The key to residents of our great state getting more opportunities to thrive economically, is ensuring that Michigan remains business friendly. After all, we cannot expect there to be good jobs in our state, if we are hostile to job creators.
State Rep. Gary Glenn (R-Williams Township), a proven legislature who has worked hard to move Michigan forward, and is a decent man. However, his recent comments comparing Consumers Energy – the utility company — to “terrorists” that he would like to “shoot” are not reflective of what he nor our Republican Party stands for. The Representative’s frustration over a policy fight resulted in this unfortunate attack on an industry that employs thousands across our state.
Towards this end, I want to applaud Michigan Chamber President & CEO Richard Studley for working to ensure that Michigan’s arena of public discourse remains one that encourages vigorous discussion, respects differences of opinion and honors free speech. His response to Representative Glenn’s comments were on point: “Every employer, regardless of size or type of business, has the right to participate in Michigan’s legislative process and should be treated with courtesy and respect.”
One part of Representative Glenn’s disagreement with the utilities, is his plan to give consumers more choices on where to get their electricity. Albeit well intended, this approach was tried in Massachusetts and the Attorney General in that state recently called for the program to be cancelled because it was rife with fraud and abuse. At a press conference on the matter, the Attorney General stated: “Competitive electric suppliers promise big energy savings but are actually burdening customers with hundreds of dollars in extra costs…In two years, Massachusetts residents lost over $176 million to these predatory companies. I’m calling for an end to this industry because that’s the best way to protect our seniors, low-income residents, and minority communities from these persistent scams.”

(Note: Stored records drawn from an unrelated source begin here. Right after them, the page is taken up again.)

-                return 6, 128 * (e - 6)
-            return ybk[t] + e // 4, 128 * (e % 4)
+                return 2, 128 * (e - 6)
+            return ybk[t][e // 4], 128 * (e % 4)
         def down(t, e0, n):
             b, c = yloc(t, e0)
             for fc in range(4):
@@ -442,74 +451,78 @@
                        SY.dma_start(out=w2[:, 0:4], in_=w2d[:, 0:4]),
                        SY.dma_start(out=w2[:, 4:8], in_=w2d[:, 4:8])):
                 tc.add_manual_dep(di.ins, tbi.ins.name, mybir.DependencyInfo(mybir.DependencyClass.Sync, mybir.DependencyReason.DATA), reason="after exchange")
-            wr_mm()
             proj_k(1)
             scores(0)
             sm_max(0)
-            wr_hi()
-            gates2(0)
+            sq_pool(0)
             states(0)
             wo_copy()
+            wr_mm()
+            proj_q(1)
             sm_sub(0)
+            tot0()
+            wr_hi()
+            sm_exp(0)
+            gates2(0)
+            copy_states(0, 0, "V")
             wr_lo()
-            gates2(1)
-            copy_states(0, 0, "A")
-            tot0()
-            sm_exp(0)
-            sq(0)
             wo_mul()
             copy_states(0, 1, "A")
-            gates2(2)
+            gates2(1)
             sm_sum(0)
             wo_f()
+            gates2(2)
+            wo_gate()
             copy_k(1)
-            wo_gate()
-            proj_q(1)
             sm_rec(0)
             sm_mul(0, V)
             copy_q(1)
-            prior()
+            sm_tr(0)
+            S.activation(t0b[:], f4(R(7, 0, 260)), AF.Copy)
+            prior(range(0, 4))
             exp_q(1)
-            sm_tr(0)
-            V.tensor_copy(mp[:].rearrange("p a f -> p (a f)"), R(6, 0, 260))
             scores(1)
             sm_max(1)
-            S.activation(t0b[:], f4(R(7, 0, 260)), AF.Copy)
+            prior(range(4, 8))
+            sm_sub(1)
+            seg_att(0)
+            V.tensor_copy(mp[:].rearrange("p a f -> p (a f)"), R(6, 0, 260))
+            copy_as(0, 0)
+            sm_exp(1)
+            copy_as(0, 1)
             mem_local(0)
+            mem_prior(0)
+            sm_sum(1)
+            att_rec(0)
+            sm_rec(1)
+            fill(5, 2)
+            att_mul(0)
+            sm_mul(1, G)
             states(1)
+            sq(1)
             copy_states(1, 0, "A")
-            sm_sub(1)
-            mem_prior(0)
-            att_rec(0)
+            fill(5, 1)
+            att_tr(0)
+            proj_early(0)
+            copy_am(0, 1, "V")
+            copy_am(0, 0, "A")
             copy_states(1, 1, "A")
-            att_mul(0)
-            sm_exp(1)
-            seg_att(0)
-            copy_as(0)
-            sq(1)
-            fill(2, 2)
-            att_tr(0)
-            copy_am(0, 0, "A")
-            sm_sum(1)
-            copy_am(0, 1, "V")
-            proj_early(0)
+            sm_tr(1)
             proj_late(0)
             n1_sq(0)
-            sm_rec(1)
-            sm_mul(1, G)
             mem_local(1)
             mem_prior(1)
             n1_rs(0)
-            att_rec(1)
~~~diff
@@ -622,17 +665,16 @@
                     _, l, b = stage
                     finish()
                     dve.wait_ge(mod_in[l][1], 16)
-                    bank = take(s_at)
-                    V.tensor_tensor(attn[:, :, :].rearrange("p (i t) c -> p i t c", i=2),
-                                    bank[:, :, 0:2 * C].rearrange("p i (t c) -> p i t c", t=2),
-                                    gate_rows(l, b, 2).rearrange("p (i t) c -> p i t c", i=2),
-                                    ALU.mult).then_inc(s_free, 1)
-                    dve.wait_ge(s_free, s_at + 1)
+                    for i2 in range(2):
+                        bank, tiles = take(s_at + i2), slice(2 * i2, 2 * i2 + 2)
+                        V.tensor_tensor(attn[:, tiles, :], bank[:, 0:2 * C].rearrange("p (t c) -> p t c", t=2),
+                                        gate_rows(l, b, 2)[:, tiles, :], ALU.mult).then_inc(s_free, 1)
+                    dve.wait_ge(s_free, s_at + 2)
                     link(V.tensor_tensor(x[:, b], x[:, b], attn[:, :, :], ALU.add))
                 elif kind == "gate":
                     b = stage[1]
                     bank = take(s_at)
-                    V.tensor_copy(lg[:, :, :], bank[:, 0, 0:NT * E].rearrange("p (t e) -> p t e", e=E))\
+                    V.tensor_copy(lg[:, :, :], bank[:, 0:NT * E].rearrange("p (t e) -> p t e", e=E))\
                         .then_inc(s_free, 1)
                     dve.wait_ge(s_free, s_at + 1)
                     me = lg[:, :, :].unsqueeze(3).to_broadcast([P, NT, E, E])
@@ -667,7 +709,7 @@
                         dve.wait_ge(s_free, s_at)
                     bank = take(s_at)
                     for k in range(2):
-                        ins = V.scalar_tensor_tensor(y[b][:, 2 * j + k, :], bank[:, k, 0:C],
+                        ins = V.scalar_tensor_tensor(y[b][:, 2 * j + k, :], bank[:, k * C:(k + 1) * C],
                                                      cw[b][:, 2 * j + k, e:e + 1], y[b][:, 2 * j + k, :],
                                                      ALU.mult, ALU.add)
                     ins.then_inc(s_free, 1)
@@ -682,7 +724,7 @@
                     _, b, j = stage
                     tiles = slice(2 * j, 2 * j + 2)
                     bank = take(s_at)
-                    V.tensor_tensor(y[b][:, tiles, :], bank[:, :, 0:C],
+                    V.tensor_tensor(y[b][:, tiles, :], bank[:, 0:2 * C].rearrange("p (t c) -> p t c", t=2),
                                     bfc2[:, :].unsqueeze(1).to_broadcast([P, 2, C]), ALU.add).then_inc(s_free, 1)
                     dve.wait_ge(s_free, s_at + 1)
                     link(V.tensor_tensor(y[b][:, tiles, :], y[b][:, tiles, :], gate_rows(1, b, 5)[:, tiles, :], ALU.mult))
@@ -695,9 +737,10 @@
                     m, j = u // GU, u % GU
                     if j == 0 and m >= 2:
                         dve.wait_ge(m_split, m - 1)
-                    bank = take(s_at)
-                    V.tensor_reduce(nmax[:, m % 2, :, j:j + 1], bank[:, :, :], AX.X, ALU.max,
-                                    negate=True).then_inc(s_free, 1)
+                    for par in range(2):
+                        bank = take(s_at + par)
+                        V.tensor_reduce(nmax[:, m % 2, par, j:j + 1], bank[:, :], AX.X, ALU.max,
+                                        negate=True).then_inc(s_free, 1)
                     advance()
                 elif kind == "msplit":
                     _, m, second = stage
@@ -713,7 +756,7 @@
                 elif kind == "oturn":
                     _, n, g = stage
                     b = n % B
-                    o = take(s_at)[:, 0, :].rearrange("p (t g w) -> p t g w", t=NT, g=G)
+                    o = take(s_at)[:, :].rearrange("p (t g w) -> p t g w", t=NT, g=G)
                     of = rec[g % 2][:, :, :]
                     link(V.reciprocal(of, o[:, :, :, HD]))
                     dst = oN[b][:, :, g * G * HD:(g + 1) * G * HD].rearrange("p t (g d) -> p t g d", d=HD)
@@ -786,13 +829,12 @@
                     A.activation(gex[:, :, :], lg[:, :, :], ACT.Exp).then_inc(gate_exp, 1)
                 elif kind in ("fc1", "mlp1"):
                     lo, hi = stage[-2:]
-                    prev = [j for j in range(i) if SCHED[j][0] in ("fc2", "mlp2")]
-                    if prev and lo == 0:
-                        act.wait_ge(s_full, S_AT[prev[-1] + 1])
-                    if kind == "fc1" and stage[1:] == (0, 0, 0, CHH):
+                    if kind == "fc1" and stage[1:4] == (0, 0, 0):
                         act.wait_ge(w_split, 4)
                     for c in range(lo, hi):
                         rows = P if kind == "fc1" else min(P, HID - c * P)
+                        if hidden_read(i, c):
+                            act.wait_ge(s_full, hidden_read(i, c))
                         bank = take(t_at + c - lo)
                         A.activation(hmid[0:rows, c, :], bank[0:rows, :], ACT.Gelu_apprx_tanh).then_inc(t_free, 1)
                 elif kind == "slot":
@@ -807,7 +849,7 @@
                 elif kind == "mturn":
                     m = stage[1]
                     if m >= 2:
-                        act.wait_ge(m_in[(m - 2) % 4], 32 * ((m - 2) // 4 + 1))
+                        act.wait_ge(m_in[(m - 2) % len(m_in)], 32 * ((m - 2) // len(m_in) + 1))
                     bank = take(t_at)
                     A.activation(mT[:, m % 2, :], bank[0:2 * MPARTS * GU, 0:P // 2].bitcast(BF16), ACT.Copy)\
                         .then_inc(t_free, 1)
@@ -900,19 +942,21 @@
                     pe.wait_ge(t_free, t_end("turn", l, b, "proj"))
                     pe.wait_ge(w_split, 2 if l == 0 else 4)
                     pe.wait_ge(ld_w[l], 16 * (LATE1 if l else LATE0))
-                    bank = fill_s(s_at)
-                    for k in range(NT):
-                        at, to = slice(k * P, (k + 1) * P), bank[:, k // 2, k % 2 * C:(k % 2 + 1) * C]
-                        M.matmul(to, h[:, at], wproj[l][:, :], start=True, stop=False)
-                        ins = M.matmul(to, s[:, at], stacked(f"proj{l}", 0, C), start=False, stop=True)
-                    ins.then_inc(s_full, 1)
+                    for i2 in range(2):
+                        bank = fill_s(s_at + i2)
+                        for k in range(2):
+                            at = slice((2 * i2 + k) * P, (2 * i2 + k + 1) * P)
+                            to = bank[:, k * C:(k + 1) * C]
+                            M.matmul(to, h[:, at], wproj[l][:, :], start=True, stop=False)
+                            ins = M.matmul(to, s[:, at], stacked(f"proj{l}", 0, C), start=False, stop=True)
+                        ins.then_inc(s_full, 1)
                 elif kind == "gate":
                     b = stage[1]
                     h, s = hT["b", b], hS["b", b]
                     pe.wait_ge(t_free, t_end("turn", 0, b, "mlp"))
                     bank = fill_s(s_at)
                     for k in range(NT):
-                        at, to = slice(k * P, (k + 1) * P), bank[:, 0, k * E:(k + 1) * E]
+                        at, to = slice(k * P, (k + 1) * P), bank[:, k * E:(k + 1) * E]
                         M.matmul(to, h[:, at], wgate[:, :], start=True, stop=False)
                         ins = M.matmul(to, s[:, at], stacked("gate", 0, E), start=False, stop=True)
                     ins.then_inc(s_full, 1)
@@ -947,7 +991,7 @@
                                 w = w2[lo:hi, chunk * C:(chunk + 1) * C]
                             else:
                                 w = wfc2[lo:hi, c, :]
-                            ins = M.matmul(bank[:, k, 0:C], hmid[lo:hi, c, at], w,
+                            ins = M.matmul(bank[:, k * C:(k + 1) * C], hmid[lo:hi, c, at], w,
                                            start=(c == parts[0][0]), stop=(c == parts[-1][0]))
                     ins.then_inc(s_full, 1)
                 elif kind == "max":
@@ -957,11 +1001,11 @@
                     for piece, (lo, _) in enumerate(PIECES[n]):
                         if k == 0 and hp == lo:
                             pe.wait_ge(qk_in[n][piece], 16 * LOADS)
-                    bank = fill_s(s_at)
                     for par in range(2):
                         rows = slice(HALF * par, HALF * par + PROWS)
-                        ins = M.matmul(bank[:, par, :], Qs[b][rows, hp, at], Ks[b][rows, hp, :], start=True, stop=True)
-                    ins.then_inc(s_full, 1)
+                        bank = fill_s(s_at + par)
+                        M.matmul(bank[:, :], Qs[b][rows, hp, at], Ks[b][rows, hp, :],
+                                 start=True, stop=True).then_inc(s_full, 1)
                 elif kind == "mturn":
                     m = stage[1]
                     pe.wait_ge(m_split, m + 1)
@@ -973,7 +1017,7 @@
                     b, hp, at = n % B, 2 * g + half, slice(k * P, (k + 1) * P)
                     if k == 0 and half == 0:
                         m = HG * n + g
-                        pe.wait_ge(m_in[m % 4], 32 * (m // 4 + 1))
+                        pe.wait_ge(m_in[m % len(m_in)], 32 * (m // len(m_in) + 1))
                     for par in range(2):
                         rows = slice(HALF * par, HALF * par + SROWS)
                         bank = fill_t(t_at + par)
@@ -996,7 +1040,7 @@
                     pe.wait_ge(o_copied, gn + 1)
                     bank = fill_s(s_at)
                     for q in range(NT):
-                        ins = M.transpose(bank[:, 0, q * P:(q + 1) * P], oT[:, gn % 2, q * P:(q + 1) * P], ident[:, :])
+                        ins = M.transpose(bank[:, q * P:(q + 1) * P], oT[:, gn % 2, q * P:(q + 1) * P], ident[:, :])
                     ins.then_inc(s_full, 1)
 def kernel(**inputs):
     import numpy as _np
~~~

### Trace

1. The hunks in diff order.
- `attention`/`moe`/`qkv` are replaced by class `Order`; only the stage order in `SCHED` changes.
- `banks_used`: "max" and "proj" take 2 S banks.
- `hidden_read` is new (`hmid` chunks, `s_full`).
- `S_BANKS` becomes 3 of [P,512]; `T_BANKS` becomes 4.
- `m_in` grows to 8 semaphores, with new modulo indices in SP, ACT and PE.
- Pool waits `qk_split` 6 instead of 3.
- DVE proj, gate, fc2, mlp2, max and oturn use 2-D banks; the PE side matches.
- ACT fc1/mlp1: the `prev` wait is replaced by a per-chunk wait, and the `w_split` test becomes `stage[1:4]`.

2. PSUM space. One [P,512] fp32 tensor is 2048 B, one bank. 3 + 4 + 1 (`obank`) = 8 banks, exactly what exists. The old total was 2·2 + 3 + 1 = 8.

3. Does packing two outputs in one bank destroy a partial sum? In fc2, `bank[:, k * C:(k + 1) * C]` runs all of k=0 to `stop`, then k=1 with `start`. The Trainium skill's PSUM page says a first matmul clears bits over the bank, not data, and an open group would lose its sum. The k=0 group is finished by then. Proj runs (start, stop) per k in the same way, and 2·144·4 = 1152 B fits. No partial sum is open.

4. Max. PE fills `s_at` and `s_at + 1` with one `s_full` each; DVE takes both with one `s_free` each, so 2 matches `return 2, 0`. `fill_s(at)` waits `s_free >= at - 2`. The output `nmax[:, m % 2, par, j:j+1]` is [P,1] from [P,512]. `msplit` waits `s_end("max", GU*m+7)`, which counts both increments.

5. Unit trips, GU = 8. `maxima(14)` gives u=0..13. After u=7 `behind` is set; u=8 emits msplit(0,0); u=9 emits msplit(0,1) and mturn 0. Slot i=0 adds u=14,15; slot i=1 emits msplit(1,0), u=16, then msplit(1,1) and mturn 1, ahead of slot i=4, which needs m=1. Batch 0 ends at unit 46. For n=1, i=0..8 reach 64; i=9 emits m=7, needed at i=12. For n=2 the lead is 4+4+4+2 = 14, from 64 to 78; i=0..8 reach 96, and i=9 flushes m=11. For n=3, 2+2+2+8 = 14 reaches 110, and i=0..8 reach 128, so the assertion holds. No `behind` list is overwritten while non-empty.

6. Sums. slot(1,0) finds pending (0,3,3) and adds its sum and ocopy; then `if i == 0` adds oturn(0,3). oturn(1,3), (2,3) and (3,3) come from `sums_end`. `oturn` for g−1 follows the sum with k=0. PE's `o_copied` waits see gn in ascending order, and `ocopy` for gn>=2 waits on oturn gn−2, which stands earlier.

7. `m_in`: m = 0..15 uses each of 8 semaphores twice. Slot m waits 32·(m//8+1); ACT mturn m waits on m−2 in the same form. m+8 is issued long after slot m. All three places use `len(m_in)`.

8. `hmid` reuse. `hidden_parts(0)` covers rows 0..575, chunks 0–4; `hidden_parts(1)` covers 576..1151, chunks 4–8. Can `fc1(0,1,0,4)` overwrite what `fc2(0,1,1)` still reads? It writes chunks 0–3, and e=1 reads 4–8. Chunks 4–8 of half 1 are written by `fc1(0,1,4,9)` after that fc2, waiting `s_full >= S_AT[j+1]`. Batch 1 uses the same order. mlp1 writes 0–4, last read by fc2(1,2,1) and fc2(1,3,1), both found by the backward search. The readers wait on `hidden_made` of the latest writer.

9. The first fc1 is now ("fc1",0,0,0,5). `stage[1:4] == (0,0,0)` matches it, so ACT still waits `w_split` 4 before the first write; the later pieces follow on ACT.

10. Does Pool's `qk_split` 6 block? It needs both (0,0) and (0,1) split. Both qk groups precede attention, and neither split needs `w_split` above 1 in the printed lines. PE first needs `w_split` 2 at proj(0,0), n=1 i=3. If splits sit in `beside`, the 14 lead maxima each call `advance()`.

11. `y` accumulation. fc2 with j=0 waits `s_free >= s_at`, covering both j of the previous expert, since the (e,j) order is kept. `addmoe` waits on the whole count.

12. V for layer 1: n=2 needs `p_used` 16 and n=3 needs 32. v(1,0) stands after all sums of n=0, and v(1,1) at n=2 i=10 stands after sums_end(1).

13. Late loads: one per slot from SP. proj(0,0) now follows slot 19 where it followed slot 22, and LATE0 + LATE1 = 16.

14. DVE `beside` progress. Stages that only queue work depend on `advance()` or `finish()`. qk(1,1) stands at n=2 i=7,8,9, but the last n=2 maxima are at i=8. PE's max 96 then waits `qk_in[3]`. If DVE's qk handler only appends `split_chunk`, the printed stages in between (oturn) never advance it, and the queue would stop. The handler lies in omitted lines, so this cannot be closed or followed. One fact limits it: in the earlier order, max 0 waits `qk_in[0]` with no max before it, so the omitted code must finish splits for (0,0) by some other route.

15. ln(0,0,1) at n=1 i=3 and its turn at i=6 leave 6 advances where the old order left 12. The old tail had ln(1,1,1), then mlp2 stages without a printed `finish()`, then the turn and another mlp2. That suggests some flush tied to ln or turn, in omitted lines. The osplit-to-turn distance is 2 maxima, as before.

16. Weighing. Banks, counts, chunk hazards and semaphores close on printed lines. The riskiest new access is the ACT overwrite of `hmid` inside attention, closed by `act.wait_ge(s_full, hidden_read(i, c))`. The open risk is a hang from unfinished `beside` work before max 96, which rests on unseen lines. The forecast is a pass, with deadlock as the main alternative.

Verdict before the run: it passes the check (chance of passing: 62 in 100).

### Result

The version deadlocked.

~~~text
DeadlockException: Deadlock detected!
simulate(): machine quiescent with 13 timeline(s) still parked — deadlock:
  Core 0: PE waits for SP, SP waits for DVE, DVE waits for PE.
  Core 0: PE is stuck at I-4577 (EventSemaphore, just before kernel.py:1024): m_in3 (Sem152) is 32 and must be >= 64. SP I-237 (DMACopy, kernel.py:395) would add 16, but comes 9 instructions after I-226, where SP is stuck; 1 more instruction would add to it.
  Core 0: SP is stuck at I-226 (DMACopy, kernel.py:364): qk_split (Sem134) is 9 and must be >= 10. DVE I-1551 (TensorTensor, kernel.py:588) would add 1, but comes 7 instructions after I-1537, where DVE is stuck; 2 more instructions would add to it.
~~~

On the flip side of Representative Glenn, there is some good news for our state’s economy. The Ford Motor Company will purchase the Michigan Central Depot — Detroit’s decrepit train station that came to symbolize the downfall of that city’s economy. What’s so important about this purchase by Ford, is that it sends the message to businesses around the country that Michigan is fighting to better itself and the same can-do attitudes which originally made Detroit great are still there. I was particularly pleased to see the Washington Post cover this important story and remain hopeful this will help attract new businesses to our state.
During this year’s Super Bowl, a non-profit group affiliated with Governor Rick Snyder ran an advertisement touting the state’s economic recovery over the last several years and promoting our business-friendly state. This is the type of pro-growth rhetoric we need emanating from our state’s leaders, and why I am supporting Bill Schuette to be the next Governor of Michigan.
In addition to the good news cited in their report, the University of Michigan economic analysis also found that real disposable income growth in our state was “disappointing.” Let’s keep the discourse positive in Michigan, avoid attacks on businesses that offer our residents good paying jobs and celebrate the private sector’s efforts to rebuild our state. I believe we can make our state’s economy great again, and our legislative leaders are key to Michigan’s future. So long as their voices remain respectful, our state’s reputation as a great place to do business will continue to grow and many companies will follow Ford’s example.